Si cette entrée en matière paraît provocante, elle synthétise ce que Gérald Bronner propose d'illustrer : avec l'ère numérique, la vérité devient source de controverse, le réel source de souffrance. Il ne s'agit pas ici de l'affirmer mais de le démontrer. De l'enfant qui transforme le réel selon sa volonté à la pensée magique qui affleure souvent en chacun de nous, de l'affirmation qu'il faut être réaliste "et demander l'impossible", aux innombrables communautés qui affirment identités, différences et vérités alternatives sur le net - le réel, c'est-à-dire "ce qui continue d'exister lorsque l’on cesse d'y croire", a quelques soucis à se faire.

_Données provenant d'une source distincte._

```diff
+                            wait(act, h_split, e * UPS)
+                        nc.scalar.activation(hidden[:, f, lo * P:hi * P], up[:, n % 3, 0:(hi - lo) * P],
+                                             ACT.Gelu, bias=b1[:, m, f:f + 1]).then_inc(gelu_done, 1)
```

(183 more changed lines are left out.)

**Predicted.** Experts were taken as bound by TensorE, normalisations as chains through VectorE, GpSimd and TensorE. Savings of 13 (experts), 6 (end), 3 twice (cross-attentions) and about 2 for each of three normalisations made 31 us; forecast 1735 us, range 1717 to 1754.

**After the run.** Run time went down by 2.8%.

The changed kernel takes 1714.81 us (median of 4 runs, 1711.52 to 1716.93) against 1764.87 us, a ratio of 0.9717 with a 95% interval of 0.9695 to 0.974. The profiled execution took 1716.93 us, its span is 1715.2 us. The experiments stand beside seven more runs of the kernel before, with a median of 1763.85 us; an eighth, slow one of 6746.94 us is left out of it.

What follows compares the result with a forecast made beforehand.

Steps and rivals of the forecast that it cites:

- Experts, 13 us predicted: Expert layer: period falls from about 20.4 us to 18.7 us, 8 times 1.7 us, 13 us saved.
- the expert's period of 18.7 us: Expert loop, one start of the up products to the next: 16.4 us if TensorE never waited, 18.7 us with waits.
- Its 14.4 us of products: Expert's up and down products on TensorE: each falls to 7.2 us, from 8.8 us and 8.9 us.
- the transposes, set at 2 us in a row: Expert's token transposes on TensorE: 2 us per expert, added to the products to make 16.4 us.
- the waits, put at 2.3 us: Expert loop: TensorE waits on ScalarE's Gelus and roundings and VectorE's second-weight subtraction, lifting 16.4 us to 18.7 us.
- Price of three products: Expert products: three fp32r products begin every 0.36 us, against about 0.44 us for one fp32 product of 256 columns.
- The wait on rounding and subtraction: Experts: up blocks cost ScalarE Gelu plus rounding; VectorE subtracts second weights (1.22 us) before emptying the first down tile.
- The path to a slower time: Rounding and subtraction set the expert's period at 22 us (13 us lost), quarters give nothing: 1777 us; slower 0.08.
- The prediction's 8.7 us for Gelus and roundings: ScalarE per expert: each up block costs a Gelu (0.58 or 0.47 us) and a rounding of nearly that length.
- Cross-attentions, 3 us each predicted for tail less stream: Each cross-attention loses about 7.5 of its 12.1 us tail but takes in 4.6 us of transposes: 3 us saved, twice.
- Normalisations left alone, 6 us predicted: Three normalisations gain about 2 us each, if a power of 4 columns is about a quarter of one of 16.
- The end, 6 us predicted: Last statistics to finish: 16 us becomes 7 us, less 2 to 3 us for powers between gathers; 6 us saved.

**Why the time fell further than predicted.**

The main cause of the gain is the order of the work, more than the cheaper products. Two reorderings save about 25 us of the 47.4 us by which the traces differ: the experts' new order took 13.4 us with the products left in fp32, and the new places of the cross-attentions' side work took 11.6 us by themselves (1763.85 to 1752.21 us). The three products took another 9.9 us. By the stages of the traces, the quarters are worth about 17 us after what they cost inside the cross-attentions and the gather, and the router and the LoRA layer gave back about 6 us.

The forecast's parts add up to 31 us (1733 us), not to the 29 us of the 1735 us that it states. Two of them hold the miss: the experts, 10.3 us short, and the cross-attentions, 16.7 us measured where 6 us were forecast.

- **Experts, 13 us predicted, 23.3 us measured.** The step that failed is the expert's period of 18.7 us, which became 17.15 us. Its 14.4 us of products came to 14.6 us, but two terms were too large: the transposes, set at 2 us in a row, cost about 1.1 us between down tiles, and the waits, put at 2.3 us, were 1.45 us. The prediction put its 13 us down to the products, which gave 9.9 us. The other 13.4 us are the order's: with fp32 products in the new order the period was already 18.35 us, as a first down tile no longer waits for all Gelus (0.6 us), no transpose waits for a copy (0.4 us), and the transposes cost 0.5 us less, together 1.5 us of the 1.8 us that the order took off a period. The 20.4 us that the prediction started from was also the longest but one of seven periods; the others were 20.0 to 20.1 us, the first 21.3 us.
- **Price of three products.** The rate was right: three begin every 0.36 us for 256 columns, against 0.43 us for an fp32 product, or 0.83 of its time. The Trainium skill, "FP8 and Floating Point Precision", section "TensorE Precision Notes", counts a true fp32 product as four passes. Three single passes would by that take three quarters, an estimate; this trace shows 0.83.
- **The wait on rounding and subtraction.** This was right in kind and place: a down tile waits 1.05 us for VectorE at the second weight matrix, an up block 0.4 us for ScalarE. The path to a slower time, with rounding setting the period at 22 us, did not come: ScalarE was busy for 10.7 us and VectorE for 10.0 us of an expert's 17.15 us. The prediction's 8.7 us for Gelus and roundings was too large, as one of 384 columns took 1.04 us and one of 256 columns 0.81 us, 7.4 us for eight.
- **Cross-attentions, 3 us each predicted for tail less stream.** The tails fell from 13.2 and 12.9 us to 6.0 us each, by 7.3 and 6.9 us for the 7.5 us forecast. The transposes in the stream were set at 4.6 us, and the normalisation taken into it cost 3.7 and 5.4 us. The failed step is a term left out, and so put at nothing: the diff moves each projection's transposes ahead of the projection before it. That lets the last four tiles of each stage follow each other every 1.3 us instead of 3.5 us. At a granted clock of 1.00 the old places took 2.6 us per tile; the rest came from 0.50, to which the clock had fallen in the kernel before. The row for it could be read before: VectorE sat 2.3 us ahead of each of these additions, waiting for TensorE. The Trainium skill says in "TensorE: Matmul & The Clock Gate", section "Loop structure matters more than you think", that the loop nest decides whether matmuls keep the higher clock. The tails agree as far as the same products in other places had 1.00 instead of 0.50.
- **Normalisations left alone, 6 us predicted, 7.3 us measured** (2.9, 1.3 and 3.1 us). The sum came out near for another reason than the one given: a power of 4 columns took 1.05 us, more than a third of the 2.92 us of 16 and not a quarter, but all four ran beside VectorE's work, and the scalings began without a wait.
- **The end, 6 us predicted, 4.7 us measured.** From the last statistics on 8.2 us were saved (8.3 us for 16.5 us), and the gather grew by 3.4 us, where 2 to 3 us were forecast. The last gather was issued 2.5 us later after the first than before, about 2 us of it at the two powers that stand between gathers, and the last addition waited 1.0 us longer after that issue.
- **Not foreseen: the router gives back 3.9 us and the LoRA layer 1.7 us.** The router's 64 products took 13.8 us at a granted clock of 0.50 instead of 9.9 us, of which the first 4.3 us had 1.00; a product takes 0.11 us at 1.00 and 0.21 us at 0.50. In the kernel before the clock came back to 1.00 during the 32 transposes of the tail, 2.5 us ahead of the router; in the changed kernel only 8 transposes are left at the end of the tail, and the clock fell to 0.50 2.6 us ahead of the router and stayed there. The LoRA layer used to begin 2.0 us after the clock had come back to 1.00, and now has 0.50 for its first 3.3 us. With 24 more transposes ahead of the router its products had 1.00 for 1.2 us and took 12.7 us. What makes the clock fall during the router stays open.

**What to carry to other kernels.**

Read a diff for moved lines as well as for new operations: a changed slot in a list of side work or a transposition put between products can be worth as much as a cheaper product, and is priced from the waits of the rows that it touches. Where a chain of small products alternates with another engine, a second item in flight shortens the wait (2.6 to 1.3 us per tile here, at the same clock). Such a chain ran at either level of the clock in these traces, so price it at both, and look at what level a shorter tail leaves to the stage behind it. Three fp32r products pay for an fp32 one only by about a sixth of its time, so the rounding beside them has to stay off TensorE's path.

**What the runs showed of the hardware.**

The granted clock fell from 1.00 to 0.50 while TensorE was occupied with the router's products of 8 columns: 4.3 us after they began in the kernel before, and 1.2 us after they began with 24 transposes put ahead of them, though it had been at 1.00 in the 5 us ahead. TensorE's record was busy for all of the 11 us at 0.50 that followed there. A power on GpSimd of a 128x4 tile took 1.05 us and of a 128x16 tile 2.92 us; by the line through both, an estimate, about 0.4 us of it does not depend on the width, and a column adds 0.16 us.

Dans cet essai extrêmement documenté, nourri de très nombreux exemples précis et concrets, le sociologue analyse les causes de ce mouvement profond et polymorphe. Il serait un symptôme de la peur de déclassement et de la perte de repères qu'ouvrent le foisonnement des sources d'informations et la "décadence de l'idée de progrès" dans nos démocraties. Bronner interroge : pourrons-nous vivre dans un monde qui, de Hong Kong au Canada et de la Nouvelle Zélande au Groenland, s'accommoderait du fait que toute vérité est relative ? A l'assaut du réel alerte sur la nature et les conséquences de l'effacement des frontières entre un "réel" fondé sur les connaissances issues de la démarche scientifique et toutes les formes de fictions auxquelles les mondes numériques offrent une audience historiquement inédite.
Points forts
Tout est fort dans cet essai.
Le cheminement suivi par Gérald Bronner est d'abord très analytique. Il s'attache à montrer que de tous temps, l'homme a cherché à s'affranchir du réel, que cette attitude soit propre à l'enfance, propre à toutes les civilisations dites "modernes" autant qu'aux peuples premiers. Anthropologie, mythologie, psychiatrie, sociologie apportent leurs éclairages précis et documentés.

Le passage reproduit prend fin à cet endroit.